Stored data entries
......
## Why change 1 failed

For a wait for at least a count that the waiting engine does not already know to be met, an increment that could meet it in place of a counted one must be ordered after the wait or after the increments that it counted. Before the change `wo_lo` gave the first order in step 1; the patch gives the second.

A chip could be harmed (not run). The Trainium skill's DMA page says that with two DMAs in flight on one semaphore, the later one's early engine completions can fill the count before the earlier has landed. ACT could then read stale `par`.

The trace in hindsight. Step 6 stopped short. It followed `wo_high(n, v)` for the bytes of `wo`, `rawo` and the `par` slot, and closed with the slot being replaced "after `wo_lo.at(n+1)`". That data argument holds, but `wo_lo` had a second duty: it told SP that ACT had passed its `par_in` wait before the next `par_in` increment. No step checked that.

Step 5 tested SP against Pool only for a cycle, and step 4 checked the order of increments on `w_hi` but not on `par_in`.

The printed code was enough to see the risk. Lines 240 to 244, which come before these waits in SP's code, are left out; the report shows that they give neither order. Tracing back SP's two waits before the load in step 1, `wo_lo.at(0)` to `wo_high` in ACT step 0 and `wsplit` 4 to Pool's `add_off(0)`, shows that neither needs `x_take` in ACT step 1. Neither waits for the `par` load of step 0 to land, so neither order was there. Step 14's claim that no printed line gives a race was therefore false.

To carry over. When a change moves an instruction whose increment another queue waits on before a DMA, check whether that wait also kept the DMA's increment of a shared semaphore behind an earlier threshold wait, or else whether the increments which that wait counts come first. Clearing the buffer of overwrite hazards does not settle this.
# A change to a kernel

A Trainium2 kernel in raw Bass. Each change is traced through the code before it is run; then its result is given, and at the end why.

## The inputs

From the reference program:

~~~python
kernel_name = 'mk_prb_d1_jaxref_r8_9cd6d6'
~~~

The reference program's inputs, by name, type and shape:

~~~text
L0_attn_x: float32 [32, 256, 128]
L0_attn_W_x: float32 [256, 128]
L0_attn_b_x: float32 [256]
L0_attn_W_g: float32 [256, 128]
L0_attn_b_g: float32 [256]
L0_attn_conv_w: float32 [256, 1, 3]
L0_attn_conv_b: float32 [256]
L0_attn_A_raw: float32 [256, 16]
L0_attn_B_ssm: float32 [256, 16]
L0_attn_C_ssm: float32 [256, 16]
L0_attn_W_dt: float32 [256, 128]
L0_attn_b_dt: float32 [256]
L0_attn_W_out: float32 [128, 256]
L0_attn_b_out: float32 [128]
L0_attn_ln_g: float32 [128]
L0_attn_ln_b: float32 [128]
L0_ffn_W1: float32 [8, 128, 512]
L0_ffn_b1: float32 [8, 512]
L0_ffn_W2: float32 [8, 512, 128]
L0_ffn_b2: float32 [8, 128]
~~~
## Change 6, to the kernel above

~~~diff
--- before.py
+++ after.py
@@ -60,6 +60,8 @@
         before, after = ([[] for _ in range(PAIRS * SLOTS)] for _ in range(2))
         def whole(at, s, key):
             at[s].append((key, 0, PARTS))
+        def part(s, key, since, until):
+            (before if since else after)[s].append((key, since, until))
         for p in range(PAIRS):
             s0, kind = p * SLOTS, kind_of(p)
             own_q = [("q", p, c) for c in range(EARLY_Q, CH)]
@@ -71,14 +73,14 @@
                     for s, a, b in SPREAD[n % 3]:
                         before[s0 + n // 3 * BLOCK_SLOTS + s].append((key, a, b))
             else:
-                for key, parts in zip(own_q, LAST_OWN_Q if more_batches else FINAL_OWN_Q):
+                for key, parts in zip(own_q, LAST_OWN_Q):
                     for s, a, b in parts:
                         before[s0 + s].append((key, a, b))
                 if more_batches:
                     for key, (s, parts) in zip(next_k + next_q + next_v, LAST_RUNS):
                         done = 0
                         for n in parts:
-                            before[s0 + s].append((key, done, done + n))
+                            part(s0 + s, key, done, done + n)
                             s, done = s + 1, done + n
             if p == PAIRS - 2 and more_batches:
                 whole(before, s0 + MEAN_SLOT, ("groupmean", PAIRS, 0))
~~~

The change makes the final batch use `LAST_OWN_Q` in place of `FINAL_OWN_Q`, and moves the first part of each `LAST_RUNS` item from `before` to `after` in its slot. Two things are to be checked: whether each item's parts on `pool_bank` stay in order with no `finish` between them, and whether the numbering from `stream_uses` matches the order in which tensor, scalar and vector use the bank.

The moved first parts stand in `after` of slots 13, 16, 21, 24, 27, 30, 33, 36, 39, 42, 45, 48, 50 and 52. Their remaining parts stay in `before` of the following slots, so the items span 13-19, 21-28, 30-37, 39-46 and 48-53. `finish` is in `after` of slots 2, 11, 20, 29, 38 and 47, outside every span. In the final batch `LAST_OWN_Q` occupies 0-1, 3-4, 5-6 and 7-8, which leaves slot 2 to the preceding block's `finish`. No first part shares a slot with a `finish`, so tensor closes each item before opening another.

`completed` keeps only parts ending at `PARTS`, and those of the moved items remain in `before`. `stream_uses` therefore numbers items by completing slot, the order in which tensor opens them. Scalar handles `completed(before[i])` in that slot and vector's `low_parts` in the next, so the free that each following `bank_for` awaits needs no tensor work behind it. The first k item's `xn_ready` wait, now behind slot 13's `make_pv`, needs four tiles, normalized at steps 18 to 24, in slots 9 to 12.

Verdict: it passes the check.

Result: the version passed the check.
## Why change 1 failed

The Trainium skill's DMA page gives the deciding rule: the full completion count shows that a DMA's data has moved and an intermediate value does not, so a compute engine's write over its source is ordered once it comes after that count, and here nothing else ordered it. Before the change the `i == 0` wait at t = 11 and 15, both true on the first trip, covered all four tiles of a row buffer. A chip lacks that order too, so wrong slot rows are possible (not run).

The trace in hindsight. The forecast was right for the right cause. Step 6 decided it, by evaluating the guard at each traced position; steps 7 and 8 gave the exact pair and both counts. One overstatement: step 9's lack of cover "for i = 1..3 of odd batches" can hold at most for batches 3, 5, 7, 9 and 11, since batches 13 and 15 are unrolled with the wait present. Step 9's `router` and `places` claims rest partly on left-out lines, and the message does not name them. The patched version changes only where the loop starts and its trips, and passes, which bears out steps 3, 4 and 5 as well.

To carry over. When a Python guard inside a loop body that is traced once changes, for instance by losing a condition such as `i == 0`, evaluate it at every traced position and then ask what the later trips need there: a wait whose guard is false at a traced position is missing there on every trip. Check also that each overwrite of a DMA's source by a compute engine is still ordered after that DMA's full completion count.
......
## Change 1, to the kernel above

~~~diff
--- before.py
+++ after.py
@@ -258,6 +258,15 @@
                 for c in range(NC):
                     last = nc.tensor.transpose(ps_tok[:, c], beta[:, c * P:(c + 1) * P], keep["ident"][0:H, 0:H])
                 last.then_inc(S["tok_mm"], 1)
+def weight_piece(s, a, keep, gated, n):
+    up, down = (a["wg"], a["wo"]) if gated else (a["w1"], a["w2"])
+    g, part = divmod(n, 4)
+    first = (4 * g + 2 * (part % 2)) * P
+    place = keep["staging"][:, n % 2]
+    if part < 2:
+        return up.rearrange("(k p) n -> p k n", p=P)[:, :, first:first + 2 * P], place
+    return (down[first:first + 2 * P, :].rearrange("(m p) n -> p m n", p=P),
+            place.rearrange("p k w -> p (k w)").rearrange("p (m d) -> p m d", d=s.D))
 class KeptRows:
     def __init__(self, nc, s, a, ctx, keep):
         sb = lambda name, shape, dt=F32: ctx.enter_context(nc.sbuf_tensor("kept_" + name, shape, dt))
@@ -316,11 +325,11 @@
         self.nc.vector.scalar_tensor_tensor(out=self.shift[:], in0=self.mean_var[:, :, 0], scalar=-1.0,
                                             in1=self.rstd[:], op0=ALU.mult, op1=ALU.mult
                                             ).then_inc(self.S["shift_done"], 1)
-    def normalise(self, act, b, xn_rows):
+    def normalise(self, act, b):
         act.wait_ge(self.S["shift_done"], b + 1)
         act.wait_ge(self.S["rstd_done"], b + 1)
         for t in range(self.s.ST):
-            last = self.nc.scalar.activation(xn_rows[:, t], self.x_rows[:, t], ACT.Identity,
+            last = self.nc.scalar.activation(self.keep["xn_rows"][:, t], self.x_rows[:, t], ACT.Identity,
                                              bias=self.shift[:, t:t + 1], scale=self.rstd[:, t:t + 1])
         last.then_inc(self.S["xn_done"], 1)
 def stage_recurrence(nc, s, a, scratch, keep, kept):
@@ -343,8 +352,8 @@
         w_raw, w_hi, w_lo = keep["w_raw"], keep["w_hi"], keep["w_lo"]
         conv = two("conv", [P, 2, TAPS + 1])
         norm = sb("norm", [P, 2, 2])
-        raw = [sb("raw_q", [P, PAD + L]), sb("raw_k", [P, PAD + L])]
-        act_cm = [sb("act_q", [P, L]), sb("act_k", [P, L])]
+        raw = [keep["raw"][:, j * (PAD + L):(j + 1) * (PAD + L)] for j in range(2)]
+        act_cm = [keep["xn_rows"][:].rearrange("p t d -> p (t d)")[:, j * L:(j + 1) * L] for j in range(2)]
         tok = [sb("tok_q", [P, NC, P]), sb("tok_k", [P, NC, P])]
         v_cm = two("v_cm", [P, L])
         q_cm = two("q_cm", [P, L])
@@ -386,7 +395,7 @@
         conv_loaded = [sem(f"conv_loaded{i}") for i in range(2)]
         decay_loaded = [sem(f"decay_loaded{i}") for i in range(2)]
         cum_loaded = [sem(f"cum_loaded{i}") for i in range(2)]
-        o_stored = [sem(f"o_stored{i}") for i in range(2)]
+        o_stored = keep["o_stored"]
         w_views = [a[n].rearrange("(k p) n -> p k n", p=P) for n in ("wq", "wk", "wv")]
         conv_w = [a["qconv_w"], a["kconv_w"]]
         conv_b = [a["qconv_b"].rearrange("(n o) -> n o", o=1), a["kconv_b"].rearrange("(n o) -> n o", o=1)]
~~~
......
▶ _Try it_: Please show all lines from the entries that contain the word "finish".

▶ _Written answer_:
The change makes the final batch use `LAST_OWN_Q` in place of `FINAL_OWN_Q`, and moves the first part of each `LAST_RUNS` item from `before` to `after` in its slot. Two things are to be checked: whether each item's parts on `pool_bank` stay in order with no `finish` between them, and whether the numbering from `stream_uses` matches the order in which tensor, scalar and vector use the bank.
The moved first parts stand in `after` of slots 13, 16, 21, 24, 27, 30, 33, 36, 39, 42, 45, 48, 50 and 52. Their remaining parts stay in `before` of the following slots, so the items span 13-19, 21-28, 30-37, 39-46 and 48-53. `finish` is in `after` of slots 2, 11, 20, 29, 38 and 47, outside every span. In the final batch `LAST_OWN_Q` occupies 0-1, 3-4, 5-6 and 7-8, which leaves slot 2 to the preceding block's `finish`. No first part shares a slot with a `finish`, so tensor closes each item before opening another.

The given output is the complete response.